5. We have duly considered the rival submissions and the material available on record. Sitting at Hyderabad, this Bench cannot entertain any plea that incentive bonus earned by a Development Officer of the LIC does not form part of salary within the meaning of "salary" contained in s. 17(1)(iv) of the IT Act in view of the two binding decisions of the jurisdictional High Court rendered in the cases of K. A. Chowdary (supra) and B. Chinnaiah (supra) staring at our face, in addition to the decision of the Orissa High Court in the case of CIT vs. Govind Chandrapani (1995) 213 ITR 783 (Ori). Tribunal Hyderabad Bench 'B' (SB), in the case of P. Dayakar vs. ITO (supra), as long back as on 23rd March, 1989, following the decision in the case of K. A. Chowdary (supra), held that incentive bonus forms part of salary. Hence, there can be no more be controversy on the issue that incentive bonus forms part of salary within the meaning of "salary" contained in s. 17(1)(iv) of the IT Act. However, controversy started on the issue whether the gross incentive bonus amount forms part of salary or the net amount (gross minus expenses) could alone be considered as salary and whether the deduction for expenses should be allowed at the starting point itself under s. 15.

6. In the case of K. A. Chowdary (supra), one Development Officer of the LIC filed a writ petition in the High Court to direct the IT authorities to treat the incentive bonus received by him as income from profession and not as income under the head "salary" and allow the expenses incurred for earning the said professional income as deduction.
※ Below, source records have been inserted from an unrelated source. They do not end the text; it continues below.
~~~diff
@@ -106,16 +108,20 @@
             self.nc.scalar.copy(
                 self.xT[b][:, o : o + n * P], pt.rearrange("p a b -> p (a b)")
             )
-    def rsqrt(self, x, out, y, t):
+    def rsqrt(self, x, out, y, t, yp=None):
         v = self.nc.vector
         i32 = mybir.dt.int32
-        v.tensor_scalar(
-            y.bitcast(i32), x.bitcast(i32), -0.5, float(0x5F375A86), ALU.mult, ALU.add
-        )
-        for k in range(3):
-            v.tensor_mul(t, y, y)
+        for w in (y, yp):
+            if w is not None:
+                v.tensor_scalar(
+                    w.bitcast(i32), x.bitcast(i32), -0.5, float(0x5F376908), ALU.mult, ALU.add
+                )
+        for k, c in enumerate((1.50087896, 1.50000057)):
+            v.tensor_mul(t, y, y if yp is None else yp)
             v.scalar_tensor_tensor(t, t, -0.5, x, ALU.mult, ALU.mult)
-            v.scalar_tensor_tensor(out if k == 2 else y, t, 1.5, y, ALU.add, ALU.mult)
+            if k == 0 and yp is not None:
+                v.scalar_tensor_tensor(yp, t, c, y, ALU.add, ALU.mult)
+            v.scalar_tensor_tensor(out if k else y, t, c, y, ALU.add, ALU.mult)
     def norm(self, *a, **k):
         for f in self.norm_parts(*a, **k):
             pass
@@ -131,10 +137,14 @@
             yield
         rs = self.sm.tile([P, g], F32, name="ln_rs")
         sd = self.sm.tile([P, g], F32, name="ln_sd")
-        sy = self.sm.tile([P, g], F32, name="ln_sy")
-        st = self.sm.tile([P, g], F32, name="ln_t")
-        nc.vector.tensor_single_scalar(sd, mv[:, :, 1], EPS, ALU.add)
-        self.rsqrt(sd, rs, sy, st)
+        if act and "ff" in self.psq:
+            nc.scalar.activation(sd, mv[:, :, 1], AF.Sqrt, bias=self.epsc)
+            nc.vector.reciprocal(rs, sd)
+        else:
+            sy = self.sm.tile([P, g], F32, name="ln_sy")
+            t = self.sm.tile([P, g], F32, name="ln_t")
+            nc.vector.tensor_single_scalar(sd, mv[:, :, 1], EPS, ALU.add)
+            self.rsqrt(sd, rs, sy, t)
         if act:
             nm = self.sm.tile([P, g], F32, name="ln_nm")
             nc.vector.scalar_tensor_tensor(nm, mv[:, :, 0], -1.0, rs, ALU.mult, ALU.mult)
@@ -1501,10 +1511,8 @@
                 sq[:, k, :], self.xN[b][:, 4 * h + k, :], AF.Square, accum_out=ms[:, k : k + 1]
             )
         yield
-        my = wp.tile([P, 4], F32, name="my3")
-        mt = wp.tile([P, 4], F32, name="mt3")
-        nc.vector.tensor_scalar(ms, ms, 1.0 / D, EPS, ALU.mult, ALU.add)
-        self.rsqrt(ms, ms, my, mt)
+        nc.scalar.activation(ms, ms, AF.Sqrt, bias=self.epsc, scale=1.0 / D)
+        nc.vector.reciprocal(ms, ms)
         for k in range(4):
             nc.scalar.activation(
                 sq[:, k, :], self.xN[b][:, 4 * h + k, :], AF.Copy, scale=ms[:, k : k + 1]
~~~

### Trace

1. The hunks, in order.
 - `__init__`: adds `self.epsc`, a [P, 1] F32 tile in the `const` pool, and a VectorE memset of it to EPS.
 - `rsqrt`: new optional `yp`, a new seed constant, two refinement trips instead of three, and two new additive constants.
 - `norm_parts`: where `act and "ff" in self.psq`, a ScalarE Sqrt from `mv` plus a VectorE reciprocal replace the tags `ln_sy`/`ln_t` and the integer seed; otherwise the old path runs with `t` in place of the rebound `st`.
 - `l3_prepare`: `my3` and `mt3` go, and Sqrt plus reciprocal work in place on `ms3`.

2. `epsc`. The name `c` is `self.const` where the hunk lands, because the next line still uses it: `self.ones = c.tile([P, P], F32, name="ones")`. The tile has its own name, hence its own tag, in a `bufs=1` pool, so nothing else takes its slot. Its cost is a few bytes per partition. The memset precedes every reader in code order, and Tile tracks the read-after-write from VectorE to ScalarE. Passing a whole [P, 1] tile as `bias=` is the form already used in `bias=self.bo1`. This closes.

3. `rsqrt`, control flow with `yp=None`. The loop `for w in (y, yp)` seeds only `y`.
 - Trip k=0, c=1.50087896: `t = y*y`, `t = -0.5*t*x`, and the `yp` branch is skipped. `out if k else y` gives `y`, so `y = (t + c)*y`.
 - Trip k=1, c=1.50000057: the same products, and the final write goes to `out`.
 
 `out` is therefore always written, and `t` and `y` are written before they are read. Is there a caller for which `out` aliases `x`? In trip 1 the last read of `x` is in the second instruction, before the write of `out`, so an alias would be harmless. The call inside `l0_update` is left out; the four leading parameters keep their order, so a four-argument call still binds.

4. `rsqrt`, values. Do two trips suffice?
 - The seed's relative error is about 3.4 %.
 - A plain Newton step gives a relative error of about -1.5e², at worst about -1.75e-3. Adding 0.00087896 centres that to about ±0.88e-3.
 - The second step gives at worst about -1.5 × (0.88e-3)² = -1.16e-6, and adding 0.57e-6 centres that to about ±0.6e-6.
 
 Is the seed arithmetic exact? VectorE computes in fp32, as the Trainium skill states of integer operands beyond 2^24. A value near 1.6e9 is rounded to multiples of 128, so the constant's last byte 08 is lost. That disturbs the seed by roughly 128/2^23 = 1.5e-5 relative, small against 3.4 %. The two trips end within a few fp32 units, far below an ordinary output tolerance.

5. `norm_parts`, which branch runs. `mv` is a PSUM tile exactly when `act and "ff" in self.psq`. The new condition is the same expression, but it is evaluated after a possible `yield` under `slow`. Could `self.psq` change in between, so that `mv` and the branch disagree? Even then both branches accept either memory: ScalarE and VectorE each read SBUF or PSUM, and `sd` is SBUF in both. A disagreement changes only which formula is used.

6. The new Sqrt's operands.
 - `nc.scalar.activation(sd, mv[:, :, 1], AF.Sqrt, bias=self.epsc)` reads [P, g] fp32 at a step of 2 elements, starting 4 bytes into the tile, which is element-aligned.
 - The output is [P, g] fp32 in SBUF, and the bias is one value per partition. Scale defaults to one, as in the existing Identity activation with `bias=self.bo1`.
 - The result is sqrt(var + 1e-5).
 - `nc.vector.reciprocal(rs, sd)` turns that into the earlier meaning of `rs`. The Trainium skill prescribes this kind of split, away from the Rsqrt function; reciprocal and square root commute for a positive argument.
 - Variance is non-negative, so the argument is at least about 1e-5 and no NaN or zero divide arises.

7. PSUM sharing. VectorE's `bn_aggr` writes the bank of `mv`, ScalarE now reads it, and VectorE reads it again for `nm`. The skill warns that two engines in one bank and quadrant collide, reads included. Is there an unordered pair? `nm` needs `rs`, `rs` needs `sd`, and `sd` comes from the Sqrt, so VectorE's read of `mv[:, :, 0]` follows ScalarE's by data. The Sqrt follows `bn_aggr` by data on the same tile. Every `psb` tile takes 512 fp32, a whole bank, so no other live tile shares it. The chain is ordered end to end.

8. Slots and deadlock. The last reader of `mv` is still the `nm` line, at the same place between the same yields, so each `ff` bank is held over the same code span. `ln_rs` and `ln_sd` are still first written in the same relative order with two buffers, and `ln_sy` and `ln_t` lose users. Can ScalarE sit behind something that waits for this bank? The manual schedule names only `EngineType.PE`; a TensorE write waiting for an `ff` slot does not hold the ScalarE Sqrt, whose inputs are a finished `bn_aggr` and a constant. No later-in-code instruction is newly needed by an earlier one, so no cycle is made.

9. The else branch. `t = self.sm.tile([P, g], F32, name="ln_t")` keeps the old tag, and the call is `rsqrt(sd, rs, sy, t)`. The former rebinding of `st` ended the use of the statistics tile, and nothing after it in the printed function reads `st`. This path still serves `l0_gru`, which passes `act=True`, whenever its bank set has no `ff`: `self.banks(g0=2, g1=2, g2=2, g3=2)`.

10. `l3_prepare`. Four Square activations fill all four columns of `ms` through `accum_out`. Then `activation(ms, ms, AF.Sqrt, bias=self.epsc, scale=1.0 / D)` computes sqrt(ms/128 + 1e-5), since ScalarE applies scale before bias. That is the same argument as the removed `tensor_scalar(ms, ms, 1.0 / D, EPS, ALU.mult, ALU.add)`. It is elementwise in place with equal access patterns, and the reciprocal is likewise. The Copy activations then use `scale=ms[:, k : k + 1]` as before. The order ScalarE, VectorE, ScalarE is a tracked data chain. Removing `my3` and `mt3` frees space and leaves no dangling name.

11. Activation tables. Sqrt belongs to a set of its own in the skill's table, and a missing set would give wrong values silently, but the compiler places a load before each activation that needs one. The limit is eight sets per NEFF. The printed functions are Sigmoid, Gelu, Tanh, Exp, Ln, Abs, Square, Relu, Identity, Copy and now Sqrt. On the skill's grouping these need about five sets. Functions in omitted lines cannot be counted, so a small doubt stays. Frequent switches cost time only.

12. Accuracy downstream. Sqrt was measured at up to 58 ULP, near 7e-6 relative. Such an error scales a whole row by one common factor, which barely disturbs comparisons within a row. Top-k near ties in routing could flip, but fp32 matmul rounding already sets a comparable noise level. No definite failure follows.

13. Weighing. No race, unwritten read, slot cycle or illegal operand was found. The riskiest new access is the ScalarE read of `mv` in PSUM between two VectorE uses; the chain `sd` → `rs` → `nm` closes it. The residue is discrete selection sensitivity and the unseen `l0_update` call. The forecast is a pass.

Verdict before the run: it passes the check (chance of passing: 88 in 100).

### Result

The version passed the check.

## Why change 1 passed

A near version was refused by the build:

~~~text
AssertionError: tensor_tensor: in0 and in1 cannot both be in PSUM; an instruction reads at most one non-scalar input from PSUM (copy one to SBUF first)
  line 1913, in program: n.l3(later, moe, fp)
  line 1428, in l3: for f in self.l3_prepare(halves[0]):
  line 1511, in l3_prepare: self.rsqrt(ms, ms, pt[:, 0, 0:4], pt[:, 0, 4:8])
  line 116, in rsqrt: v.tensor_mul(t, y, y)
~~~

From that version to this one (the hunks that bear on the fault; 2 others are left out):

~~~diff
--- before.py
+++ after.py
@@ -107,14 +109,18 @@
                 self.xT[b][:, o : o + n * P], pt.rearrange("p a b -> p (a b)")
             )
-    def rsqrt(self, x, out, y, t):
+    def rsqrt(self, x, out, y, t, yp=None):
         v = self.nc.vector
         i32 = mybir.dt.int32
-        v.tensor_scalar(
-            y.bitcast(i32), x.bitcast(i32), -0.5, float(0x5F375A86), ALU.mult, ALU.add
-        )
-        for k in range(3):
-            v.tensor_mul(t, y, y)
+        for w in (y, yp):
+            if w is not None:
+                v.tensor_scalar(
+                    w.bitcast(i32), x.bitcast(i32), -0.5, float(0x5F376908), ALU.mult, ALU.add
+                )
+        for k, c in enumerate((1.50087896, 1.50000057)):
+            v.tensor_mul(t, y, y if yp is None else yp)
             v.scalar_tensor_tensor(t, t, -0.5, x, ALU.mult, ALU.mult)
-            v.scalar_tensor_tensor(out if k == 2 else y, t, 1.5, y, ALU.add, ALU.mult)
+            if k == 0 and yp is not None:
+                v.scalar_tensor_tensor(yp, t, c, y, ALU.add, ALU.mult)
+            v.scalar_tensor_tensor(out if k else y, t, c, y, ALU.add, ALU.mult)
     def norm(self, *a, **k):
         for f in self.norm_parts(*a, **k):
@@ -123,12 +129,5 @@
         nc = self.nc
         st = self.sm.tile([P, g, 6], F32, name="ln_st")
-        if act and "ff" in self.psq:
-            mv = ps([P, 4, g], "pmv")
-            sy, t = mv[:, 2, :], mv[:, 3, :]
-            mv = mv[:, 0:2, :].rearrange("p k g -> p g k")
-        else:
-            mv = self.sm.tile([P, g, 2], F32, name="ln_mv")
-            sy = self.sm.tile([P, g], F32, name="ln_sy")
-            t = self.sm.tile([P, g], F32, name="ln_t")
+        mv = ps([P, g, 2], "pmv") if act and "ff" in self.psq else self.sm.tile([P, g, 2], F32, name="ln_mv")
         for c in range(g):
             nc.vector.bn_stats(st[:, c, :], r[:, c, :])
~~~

The Andhra Pradesh High Court, applying the ratio of the decision of the Supreme Court in the case of Gestetner Duplicators (P) Ltd. vs. CIT (1979) 117 ITR 1 (SC) and the decision of the Allahabad High Court in the case of CIT vs. Hind Lamps Ltd. (1980) 122 ITR 451 (All), and the decision of the Andhra Pradesh High Court in the case of M. Krishnamurthy & Ors. vs. CIT (1985) 152 ITR 163 (AP), has held that incentive bonus received by a Development Officer of the LIC forms part of salary and that it cannot be considered as income from profession. Holding so, the writ petition was dismissed by the High Court. However, the issue whether the net amount of incentive bonus alone should be treated as salary and whether the expenses claimed by way of deduction should be allowed at the starting point itself under s. 15 while determining the quantum of salary taxable did not arise for consideration before the High Court in that case. Hence, that aspect was not considered. That gap gave scope for another line of thinking that though incentive bonus falls under the head "salary", it is only the net amount that could be considered as salary and not the gross amount and that the deduction should be allowed at the threshold under s. 15 itself. Another line of thinking is that the ruling in the case of K. A. Chowdary (supra) had drawn the curtain once for all on the controversy regarding the head under which the entire incentive bonus should be assessed and that it being part of salary, no deduction for expenses could be allowed out of it. Thus, even after the judgment in the case of K. A. Chowdary (supra) rendered on 10th December, 1987, the view that though incentive bonus forms part of salary, still the net amount of incentive bonus alone could be considered as salary and deduction for expenses should be allowed at the starting point itself under s. 15 gained currency. Different Benches of the Tribunal held that view.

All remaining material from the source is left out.